Оказавшись в мрачном плену сарая, поневоле задумаешься над собственной участью. Поранил его душу Василий: «Собаку со двора увел, патроны забрал, взаперти держит, а придет Шершень и вовсе добра не жди… — и так тошно стало Фоме от предстоящих объяснений и унижений, что хоть плачь. — Кого просить, перед кем стоять на коленях; перед этой нелюдью, которые по сути взяли его тихую и независимую жизнь на хуторе, в полон, унизили и повязали, посадили на цепь, как нечто недостойное свободы и солнечного света.

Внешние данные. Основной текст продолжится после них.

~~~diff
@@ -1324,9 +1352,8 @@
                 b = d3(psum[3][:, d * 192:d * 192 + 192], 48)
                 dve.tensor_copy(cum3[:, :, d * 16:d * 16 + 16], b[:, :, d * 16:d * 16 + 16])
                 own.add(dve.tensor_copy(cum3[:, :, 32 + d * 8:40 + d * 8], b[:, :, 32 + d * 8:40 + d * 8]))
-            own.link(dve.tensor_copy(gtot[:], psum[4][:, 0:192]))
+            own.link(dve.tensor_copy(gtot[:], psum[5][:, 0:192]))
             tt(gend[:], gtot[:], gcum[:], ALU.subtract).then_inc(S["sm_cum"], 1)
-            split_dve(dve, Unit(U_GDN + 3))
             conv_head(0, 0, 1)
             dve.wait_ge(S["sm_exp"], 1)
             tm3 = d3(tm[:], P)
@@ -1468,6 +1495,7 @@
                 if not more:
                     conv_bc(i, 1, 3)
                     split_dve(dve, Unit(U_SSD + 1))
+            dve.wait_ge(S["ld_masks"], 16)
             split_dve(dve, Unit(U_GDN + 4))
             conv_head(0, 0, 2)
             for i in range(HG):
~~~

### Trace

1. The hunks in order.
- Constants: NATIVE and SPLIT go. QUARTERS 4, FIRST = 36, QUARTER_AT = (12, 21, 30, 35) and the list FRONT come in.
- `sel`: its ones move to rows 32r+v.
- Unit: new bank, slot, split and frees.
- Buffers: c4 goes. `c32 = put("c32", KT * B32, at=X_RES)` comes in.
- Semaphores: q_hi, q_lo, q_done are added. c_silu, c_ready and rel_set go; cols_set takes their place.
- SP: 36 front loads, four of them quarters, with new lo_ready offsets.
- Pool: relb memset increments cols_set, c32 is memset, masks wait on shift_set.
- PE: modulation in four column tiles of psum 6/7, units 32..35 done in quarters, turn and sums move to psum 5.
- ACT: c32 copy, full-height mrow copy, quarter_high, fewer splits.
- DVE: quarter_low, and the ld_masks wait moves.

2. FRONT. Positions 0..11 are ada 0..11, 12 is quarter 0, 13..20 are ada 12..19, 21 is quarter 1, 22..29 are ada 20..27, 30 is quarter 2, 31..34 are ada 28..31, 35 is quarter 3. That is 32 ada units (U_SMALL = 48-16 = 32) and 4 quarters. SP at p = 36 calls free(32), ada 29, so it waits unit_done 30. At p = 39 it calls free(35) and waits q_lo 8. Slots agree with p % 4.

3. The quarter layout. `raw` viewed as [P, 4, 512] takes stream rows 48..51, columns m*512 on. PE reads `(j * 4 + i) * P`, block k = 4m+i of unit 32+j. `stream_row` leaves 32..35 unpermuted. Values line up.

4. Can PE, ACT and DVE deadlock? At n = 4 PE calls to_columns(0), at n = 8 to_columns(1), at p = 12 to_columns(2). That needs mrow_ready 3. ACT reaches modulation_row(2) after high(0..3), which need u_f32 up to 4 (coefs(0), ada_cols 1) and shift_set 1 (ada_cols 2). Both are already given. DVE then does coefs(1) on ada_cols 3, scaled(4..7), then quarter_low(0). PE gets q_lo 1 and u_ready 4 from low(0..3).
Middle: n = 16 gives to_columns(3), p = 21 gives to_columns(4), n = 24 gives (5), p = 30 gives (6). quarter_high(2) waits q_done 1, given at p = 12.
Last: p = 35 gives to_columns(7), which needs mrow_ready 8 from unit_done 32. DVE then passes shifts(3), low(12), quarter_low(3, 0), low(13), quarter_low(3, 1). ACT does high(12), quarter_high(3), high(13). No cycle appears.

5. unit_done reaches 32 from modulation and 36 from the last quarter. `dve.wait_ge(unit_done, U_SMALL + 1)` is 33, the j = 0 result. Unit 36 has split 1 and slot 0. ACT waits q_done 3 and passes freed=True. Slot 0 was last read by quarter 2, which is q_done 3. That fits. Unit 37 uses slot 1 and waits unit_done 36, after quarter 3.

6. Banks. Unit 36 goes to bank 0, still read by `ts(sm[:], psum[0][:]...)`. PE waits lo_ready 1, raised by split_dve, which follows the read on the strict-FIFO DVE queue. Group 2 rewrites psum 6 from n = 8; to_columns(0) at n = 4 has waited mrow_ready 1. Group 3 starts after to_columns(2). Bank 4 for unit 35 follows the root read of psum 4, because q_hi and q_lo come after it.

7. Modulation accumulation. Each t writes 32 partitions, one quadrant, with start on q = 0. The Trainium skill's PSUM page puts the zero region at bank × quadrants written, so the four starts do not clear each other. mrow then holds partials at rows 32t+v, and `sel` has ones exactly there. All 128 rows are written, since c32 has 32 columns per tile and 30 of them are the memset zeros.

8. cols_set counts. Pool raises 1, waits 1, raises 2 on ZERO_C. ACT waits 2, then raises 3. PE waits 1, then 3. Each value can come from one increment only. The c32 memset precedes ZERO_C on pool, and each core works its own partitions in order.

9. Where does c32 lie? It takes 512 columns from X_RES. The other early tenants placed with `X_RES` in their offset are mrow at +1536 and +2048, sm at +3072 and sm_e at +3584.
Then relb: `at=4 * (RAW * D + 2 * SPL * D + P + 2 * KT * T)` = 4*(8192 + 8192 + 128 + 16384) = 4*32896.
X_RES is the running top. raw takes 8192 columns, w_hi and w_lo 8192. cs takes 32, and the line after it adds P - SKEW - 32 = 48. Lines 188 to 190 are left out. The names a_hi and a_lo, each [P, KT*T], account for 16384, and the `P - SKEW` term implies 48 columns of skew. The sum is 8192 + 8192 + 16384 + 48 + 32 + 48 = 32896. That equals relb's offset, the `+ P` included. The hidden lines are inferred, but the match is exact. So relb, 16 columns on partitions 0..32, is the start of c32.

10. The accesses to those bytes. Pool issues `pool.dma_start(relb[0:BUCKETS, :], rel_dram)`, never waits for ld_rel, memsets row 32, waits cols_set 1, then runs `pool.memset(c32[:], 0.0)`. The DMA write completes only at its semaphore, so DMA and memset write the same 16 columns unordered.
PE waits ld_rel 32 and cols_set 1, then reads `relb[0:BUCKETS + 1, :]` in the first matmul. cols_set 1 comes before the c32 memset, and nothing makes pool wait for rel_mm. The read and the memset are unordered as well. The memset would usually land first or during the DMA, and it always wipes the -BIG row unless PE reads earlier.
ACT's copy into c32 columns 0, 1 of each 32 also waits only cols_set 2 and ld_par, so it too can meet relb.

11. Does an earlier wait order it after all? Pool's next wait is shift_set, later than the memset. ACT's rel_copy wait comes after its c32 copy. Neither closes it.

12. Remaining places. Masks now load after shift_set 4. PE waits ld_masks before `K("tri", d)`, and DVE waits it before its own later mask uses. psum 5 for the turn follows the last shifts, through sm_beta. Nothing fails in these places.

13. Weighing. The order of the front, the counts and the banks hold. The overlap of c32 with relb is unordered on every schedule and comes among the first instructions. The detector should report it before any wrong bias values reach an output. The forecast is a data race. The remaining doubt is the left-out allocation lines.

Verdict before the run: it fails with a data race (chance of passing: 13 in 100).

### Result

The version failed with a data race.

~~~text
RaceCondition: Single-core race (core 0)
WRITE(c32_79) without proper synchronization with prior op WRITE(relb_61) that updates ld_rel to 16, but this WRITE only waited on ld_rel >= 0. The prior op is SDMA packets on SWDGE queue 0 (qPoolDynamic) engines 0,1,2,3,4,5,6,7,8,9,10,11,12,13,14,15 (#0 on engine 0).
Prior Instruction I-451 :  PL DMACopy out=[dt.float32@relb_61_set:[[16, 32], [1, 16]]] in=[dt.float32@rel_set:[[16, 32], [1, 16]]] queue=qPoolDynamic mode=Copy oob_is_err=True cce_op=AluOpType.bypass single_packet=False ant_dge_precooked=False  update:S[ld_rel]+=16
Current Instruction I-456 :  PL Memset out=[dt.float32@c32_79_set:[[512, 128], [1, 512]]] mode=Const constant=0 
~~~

Неужто вышел весь Фома, неужели раздавили его волю нехристи, подломили старого и хитрого охотника, нагнули, поставив на колени, за доброту и старания его. Нет, добрые люди так не делают. А вольный ветер, он всегда лучше сырости, да прели…»
Возмутился Фома, взбунтовалась его терпеливая душа, повидавшая на веку всякое: «Сам строил сарай, мне ли его слабые места не знать, — оживился Фома от мысли нужной. — А то не смогу?.. А то не выберусь?.. Да нет же! Не может того быть. Хоть стар, а силенка еще найдется!» — уговаривал себя дед, готовясь к подвигам.

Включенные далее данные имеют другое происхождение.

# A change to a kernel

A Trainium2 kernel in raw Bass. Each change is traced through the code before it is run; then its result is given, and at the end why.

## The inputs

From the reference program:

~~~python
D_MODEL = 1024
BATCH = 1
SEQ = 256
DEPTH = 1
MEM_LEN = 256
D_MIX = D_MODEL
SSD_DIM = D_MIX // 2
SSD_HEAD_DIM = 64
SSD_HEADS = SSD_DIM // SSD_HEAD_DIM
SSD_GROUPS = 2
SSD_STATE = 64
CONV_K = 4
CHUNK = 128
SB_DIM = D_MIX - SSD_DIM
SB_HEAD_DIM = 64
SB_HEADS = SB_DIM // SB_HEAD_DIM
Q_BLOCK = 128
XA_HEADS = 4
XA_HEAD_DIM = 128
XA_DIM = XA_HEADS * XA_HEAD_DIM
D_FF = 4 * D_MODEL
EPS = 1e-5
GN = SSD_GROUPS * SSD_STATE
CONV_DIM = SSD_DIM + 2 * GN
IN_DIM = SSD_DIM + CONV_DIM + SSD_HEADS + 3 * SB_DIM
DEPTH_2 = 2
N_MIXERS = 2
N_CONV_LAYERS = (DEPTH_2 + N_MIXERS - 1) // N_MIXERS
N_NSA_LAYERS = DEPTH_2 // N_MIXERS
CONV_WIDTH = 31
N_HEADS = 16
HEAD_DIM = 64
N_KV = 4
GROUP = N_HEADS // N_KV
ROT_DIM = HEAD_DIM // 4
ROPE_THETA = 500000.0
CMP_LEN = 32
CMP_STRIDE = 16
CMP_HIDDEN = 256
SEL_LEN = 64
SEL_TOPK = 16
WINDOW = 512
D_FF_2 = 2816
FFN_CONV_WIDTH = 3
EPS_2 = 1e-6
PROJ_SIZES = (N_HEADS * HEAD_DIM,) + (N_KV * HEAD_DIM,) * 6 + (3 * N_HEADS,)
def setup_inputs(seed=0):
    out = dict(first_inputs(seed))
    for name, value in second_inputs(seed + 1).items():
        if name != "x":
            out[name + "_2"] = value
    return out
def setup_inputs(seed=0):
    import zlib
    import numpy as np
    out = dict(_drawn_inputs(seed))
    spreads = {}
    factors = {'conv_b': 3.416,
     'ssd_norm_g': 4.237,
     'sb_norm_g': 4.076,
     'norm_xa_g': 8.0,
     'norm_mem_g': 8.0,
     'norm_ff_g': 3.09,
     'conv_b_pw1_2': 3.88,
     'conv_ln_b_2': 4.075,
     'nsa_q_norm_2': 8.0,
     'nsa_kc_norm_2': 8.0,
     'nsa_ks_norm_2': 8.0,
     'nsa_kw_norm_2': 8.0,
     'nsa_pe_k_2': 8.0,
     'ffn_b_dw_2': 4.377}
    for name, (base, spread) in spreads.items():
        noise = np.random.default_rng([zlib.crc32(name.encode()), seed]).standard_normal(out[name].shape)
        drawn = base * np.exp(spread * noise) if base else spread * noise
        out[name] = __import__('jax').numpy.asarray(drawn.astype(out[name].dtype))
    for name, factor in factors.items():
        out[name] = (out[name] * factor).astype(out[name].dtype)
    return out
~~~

Поднатужился и подломил, таки, старую доску у одной из стенок, что к малому огородцу выходила; знал, куда приладить, помнил, от того сразу и нашел. Подалась гнилушка, хрупнула посередке. Два удара ногой совсем лишили ее устойчивости. Пришлось потрудиться Фоме; подкопать землицу руками, чтобы вынуть разломанные половины. Радовался удаче дед; даже вспотел от удовольствия и волнения, что не зря взялся высвобождать себя из полона бандитского: «Негоже так-то со старым Фомой; он, вон, как обидеться может…»
Получасом спустя, Фома уже радовался солнцу и хорошему дню, благодарил все же в первую очередь гнилую доску, нежели собственную смекалку.
— Ну, что же, если взялся; взад ни-ни… — вслух обозначил свои устремления и цели хозяин хутора. — Хватит, поиздевались над стариком, теперь моя очередь, а то совсем не солидно опытному охотнику позор терпеть, да самого себя после стыдиться. Так что, Василий, придется тебе собаку вернуть и за разбой ответить. — Упрекал Фома постояльца.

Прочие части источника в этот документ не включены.